1. **Output range check** — nodes whose outputs exceed ``autocast_max_output_threshold``
   are kept in FP32 (guarded against overflow).
2. **Reduction depth check** — nodes with reduction depth exceeding
   ``autocast_max_depth_of_reduction`` are kept in FP32 (guarded against accumulated
   error).
3. **Name exclusions** — nodes matching any pattern in ``autocast_excluded_nodes`` are
   kept in FP32.
4. **Op exclusions** — nodes with targets in ``autocast_excluded_ops`` are kept in FP32.
5. **Calibration** — if ``autocast_calibration_dataloader`` is provided, actual output
   ranges are measured by running the model on calibration data before applying the
   threshold check.

The pass inserts explicit ``aten._to_copy`` cast nodes around qualified operations to
reduce them to ``autocast_low_precision_type`` (FP16 or BF16).

remove_sym_nodes
^^^^^^^^^^^^^^^^^

**File**: ``remove_sym_nodes.py``

Removes ``sym_int`` placeholder nodes that ``torch.compile`` with ``dynamic=True``
inserts to represent symbolic integer values.
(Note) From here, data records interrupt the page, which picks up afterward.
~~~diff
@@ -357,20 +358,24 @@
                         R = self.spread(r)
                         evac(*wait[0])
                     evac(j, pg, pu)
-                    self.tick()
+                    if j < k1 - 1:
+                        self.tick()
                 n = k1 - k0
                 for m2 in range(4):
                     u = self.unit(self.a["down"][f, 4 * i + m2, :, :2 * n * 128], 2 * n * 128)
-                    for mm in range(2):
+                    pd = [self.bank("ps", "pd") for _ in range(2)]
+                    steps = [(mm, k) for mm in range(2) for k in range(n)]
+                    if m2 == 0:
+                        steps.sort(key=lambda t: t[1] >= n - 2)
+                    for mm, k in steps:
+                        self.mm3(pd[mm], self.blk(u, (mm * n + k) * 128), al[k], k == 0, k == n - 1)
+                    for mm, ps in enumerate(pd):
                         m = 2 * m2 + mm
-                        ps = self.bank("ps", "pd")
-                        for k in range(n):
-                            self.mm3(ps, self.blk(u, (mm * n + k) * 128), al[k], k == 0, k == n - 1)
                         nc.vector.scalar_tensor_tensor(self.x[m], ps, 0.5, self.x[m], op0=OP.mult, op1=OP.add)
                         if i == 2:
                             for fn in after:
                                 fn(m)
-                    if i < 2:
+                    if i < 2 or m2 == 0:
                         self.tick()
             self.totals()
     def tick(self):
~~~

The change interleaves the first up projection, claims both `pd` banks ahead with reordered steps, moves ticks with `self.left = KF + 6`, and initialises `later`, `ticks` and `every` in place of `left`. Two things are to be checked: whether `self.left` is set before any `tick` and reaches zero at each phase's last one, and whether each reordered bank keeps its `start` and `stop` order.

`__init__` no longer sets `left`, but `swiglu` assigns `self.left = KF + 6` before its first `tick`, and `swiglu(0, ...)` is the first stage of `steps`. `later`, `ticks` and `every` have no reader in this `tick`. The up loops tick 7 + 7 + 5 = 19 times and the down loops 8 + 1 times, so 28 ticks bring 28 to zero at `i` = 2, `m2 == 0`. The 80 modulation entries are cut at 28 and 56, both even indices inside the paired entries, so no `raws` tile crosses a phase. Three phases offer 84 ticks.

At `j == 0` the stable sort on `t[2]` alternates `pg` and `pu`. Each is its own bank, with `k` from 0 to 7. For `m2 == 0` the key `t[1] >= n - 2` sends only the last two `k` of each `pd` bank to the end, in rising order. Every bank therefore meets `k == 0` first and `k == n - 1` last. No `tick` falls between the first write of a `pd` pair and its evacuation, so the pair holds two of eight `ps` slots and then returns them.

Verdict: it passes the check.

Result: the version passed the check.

These nodes carry shape information for
the tracing engine but have no runtime meaning for TRT. The pass replaces references
to symbolic integers with ``aten.sym_size`` queries on the concrete tensors, preserving
shape information while eliminating nodes TRT cannot process.

complex_graph_rewrite
^^^^^^^^^^^^^^^^^^^^^^

**File**: ``complex_graph_rewrite.py``

TensorRT has no complex-number dtype support. This pass detects subgraphs that operate
on ``complex64``/``complex128`` tensors and rewrites them to equivalent real arithmetic:

* **Input placeholders** with complex dtype are replaced by float placeholders with an
  appended trailing ``2`` dimension (``view_as_real`` layout).
* **``get_attr`` buffers** with complex dtype are unpacked into a float buffer of shape
  ``(*original_shape, 2)``.
* **``aten.mul``** between complex-typed nodes is rewritten to
  ``(ac - bd) + (ad + bc)i`` real arithmetic.
* **``aten.view_as_real``** and **``aten.view_as_complex``** nodes are erased (they
  become identity operations after the rewrite).

See :ref:`complex_tensor_lowering` (MEMORY.md) for invariants and limitations.